Question

The one which is least basic is
(A) \[N{{H}_{3}}\]
(B) \[{{C}_{6}}{{H}_{5}}N{{H}_{2}}\]
(C) \[{{\left( {{C}_{6}}{{H}_{5}} \right)}_{3}}N\]
(D) \[{{\left( {{C}_{6}}{{H}_{5}} \right)}_{2}}NH\]

Answer 1

Hint: In this, we will use the Lewis concept of acid and base as in given options, nitrogen contains lone pairs of electrons. According to Lewis' concept, a base is a substance that donates its lone pair of electrons to an electron-deficient atom. So a good base in comparison will be that which can easily give its lone pair or make available a lone pair of electrons to electron-deficient species.

Complete Step by Step Answer:
In given options, nitrogen (valence of 3 and one lone pair) is the central metal and its basic character depends on other atoms with which it is bonded.
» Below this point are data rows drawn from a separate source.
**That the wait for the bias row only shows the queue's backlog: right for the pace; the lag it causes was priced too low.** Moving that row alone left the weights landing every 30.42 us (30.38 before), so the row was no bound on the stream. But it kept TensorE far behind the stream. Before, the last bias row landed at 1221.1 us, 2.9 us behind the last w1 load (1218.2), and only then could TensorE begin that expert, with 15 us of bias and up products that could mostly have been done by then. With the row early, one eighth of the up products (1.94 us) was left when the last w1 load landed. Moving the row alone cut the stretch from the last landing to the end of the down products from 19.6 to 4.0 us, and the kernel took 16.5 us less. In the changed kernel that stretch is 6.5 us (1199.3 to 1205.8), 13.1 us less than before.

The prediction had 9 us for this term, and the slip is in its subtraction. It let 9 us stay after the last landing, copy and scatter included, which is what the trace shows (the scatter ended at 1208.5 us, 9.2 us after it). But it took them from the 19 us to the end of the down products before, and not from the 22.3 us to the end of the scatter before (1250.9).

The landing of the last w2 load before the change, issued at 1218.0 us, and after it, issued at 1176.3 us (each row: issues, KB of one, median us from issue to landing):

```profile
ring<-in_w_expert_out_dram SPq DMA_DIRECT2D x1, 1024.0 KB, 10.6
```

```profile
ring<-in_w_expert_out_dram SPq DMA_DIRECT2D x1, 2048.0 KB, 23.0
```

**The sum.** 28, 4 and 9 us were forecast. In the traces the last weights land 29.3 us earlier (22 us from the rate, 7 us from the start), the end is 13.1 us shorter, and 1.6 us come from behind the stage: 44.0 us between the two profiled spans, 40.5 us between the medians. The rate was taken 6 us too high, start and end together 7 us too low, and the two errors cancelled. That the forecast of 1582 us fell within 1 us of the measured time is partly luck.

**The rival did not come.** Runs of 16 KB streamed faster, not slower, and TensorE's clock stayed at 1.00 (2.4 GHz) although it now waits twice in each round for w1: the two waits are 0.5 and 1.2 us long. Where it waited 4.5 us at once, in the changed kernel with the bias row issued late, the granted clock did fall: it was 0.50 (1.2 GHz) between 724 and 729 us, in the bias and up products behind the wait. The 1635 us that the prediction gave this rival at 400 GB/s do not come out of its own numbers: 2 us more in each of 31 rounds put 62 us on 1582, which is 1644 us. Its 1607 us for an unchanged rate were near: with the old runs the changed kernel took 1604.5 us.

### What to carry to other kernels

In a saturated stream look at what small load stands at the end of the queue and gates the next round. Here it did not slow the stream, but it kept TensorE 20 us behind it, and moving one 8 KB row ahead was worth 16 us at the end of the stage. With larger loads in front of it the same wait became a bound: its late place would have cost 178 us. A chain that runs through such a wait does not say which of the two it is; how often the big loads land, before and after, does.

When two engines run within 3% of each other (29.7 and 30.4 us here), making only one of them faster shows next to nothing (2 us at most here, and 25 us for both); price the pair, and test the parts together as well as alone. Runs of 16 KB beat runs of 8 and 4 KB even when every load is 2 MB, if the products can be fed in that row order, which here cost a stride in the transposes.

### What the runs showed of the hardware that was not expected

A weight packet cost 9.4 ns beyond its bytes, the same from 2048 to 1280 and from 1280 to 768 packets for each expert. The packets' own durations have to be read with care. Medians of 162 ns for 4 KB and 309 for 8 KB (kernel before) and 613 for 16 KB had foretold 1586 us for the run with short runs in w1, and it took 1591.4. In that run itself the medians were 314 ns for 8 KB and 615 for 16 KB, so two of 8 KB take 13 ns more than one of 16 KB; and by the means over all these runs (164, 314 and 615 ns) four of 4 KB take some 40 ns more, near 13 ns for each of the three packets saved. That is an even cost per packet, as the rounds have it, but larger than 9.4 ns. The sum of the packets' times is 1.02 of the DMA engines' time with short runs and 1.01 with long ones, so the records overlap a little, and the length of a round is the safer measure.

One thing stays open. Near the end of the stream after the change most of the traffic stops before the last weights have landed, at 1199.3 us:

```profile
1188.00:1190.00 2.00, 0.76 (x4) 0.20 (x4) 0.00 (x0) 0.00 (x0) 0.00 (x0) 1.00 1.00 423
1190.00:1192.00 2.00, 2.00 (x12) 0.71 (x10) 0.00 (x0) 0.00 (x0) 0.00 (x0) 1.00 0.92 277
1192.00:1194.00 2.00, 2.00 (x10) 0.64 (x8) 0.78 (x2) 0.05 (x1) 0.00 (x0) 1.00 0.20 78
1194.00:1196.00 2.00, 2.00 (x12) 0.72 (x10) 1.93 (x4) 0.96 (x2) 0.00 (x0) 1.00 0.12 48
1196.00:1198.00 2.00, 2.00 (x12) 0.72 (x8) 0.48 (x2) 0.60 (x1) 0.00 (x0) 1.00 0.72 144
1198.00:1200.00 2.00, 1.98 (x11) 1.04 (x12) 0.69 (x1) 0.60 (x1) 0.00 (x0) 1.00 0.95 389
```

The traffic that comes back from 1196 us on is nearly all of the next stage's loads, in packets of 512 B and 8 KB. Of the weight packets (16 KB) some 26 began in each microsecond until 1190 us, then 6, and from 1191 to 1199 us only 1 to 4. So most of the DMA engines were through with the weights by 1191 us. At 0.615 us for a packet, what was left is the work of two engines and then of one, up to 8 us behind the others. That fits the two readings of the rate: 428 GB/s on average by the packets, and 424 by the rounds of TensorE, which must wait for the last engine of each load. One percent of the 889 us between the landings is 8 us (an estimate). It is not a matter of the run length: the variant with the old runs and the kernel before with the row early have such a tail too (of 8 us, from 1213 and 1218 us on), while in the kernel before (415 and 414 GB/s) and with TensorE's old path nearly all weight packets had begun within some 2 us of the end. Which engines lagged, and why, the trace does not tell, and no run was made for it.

In ammonia (\[N{{H}_{3}}\]), \[{{C}_{6}}{{H}_{5}}N{{H}_{2}}\], \[{{\left( {{C}_{6}}{{H}_{5}} \right)}_{3}}N\], and \[{{\left( {{C}_{6}}{{H}_{5}} \right)}_{2}}NH\], nitrogen has lone pair and it can donate its lone pair to electron-deficient species so, all can behave as lewis base. But which is least basic?

The basic character of nitrogen compounds depends on atoms bonded to nitrogen. Atoms bonded to nitrogen other than hydrogen is benzene in given options. In benzene, there is double bond conjugation therefore, it shows resonance through delocalization of pi electrons. Also, lone pairs can take part in resonance and so, lone pairs will be less available to electron-deficient species.
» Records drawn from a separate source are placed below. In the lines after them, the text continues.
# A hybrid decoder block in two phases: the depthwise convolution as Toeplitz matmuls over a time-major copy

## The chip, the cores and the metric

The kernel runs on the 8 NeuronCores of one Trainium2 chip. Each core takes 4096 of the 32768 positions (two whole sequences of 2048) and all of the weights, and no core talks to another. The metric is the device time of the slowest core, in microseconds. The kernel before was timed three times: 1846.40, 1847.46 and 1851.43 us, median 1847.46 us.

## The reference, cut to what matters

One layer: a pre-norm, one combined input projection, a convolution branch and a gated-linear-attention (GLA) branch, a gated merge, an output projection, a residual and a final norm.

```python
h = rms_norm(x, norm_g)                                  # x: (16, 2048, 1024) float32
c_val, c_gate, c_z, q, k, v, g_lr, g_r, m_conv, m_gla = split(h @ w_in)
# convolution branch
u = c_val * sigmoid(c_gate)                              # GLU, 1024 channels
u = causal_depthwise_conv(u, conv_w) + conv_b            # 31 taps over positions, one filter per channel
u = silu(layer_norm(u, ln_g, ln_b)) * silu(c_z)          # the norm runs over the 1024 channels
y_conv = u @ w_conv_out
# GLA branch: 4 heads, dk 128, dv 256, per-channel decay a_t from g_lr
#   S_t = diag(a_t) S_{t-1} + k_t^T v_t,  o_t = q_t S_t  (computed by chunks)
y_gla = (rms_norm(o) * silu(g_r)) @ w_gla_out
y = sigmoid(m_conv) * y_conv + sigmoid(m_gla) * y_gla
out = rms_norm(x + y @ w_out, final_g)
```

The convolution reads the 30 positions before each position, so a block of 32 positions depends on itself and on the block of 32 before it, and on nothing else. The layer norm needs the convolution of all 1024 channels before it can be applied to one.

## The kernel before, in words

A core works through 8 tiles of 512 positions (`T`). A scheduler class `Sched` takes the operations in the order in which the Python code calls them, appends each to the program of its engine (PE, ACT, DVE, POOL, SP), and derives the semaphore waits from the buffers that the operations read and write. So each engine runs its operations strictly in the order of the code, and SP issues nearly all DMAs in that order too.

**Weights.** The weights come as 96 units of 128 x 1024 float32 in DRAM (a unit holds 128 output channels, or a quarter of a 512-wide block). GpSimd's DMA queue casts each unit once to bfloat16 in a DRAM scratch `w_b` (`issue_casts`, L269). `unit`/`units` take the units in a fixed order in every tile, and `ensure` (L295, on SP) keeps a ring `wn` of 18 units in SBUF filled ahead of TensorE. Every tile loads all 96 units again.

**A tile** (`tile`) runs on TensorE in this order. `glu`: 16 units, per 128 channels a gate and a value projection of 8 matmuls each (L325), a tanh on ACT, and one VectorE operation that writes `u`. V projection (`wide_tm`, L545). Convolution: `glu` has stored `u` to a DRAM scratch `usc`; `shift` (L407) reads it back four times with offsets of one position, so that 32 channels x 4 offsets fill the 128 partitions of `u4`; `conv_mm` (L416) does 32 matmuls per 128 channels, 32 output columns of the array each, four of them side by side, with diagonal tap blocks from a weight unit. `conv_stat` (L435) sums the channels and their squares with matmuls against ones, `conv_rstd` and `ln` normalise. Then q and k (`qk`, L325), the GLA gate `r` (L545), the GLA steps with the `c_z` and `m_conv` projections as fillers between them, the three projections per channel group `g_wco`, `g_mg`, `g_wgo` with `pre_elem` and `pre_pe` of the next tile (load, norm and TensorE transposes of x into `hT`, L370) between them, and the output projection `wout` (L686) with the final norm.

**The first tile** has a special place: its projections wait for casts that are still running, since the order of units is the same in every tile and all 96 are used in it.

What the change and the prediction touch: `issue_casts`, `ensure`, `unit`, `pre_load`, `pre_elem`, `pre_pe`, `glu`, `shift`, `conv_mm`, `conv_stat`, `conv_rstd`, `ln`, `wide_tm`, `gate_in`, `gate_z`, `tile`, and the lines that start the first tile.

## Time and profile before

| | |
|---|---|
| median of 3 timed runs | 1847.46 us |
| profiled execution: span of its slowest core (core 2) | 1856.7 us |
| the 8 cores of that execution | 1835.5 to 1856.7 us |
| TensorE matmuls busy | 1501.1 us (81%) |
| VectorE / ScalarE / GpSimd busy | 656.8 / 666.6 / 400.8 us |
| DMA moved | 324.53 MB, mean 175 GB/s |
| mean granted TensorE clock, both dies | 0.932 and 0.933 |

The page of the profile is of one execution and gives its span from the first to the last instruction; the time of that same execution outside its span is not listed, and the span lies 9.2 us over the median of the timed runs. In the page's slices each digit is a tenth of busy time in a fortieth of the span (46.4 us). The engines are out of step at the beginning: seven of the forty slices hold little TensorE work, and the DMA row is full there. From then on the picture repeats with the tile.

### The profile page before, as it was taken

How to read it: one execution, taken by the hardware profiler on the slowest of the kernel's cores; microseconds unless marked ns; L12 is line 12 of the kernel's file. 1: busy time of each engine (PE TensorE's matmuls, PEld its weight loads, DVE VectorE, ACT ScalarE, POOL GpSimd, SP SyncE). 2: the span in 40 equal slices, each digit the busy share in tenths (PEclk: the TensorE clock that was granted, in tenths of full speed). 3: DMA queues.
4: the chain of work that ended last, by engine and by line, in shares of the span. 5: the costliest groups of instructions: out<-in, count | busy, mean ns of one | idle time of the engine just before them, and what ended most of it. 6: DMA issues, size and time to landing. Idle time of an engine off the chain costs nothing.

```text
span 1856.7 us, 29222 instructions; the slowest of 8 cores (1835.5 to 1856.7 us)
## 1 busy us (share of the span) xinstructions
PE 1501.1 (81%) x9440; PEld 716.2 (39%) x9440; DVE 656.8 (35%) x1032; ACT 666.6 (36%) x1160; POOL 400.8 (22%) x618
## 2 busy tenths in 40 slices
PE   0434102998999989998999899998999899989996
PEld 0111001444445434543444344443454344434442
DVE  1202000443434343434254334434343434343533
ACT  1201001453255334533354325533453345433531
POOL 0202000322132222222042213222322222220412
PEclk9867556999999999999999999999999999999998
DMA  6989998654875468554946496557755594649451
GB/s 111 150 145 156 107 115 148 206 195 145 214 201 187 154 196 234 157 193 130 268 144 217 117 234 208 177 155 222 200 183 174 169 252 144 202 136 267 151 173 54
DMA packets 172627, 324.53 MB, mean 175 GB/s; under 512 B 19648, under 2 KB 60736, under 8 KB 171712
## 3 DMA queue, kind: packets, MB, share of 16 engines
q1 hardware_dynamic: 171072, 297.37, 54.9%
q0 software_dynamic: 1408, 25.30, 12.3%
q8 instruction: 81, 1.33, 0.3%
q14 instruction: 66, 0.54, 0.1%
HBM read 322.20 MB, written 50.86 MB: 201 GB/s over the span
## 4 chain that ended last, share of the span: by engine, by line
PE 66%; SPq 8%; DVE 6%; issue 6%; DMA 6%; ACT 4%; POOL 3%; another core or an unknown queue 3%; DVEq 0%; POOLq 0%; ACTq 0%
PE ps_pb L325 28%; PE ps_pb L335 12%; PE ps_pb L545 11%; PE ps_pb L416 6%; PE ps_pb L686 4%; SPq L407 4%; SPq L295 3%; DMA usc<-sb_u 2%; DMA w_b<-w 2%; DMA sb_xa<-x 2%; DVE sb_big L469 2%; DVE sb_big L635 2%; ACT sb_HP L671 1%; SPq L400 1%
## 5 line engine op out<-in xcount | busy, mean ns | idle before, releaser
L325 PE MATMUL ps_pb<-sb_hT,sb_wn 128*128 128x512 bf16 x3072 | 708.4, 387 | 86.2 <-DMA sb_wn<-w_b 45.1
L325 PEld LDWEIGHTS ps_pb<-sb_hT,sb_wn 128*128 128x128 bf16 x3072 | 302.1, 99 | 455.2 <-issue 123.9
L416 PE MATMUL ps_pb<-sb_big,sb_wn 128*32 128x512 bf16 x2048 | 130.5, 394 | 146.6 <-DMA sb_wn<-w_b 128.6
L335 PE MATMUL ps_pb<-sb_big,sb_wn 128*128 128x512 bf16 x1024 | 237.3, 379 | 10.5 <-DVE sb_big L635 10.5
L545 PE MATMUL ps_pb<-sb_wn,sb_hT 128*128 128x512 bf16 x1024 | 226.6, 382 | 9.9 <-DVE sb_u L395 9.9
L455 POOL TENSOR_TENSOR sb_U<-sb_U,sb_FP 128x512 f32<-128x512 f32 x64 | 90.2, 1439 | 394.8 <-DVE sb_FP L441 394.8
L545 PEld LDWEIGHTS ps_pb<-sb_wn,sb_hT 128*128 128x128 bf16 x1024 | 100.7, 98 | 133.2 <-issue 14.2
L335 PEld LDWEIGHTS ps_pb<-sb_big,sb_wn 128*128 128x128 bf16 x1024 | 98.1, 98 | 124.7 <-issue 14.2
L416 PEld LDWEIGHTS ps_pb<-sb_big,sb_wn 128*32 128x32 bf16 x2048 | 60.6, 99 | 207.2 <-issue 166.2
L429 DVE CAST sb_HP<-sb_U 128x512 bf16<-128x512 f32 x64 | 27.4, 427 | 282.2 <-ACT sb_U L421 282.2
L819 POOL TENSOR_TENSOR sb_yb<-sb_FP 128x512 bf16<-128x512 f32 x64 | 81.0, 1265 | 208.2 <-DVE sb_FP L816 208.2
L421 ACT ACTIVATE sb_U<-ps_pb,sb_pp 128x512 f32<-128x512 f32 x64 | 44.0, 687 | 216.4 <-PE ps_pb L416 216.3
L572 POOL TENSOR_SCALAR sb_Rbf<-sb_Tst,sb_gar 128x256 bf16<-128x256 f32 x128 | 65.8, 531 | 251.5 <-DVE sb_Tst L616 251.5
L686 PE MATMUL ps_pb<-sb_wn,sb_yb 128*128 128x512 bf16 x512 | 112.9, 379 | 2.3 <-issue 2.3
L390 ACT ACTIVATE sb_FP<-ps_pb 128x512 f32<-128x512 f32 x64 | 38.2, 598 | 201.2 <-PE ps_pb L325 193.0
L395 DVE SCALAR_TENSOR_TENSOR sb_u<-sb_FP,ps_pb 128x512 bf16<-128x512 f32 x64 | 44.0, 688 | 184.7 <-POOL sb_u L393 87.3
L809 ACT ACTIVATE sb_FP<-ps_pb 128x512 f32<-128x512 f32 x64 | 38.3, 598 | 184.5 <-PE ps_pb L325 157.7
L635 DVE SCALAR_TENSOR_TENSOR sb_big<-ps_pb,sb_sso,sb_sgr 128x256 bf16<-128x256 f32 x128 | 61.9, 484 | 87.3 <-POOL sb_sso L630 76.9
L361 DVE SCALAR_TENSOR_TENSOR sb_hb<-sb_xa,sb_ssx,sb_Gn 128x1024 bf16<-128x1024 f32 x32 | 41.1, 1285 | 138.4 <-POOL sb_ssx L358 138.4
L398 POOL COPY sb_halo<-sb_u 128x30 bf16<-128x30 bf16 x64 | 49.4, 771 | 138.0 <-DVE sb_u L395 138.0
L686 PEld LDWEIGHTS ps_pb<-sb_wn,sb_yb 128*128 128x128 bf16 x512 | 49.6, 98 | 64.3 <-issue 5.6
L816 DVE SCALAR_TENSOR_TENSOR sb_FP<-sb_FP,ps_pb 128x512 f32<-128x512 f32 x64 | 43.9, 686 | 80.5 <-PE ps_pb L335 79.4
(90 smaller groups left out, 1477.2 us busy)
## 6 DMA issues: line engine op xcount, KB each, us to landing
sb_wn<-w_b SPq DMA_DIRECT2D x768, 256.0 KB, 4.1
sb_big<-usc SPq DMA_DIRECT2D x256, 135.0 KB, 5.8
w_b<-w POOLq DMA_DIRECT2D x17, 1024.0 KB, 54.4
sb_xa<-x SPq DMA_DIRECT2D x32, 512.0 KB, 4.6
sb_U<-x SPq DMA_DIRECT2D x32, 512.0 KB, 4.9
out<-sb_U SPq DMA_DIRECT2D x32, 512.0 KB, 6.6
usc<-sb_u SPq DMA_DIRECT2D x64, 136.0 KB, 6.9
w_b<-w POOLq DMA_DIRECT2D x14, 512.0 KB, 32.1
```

Thus, the greater the number of benzene compounds bonded with nitrogen, the less will lone pair of electron available to electron-deficient atom (as lone pair busy in resonance) and thus will be least basic as compared to those compounds in which nitrogen bonded with less number of benzenes. As in option C, nitrogen is bonded with the maximum number of benzene so it will be the least basic of all others.
Thus, the correct option is C.

Note: In all the above options central metal is nitrogen whose atomic number is 7. So its electronic configuration is \[1s{}^\text{2},\text{ }2s{}^\text{2},\text{ }2p{}^\text{3}\]. From its electronic configuration, it is clear that the valence (tendency to form a bond to complete its octet) of nitrogen is three and one lone pair in the 2s orbital. Thus, it behaves like a lewis base as it has a lone pair in its inner orbit.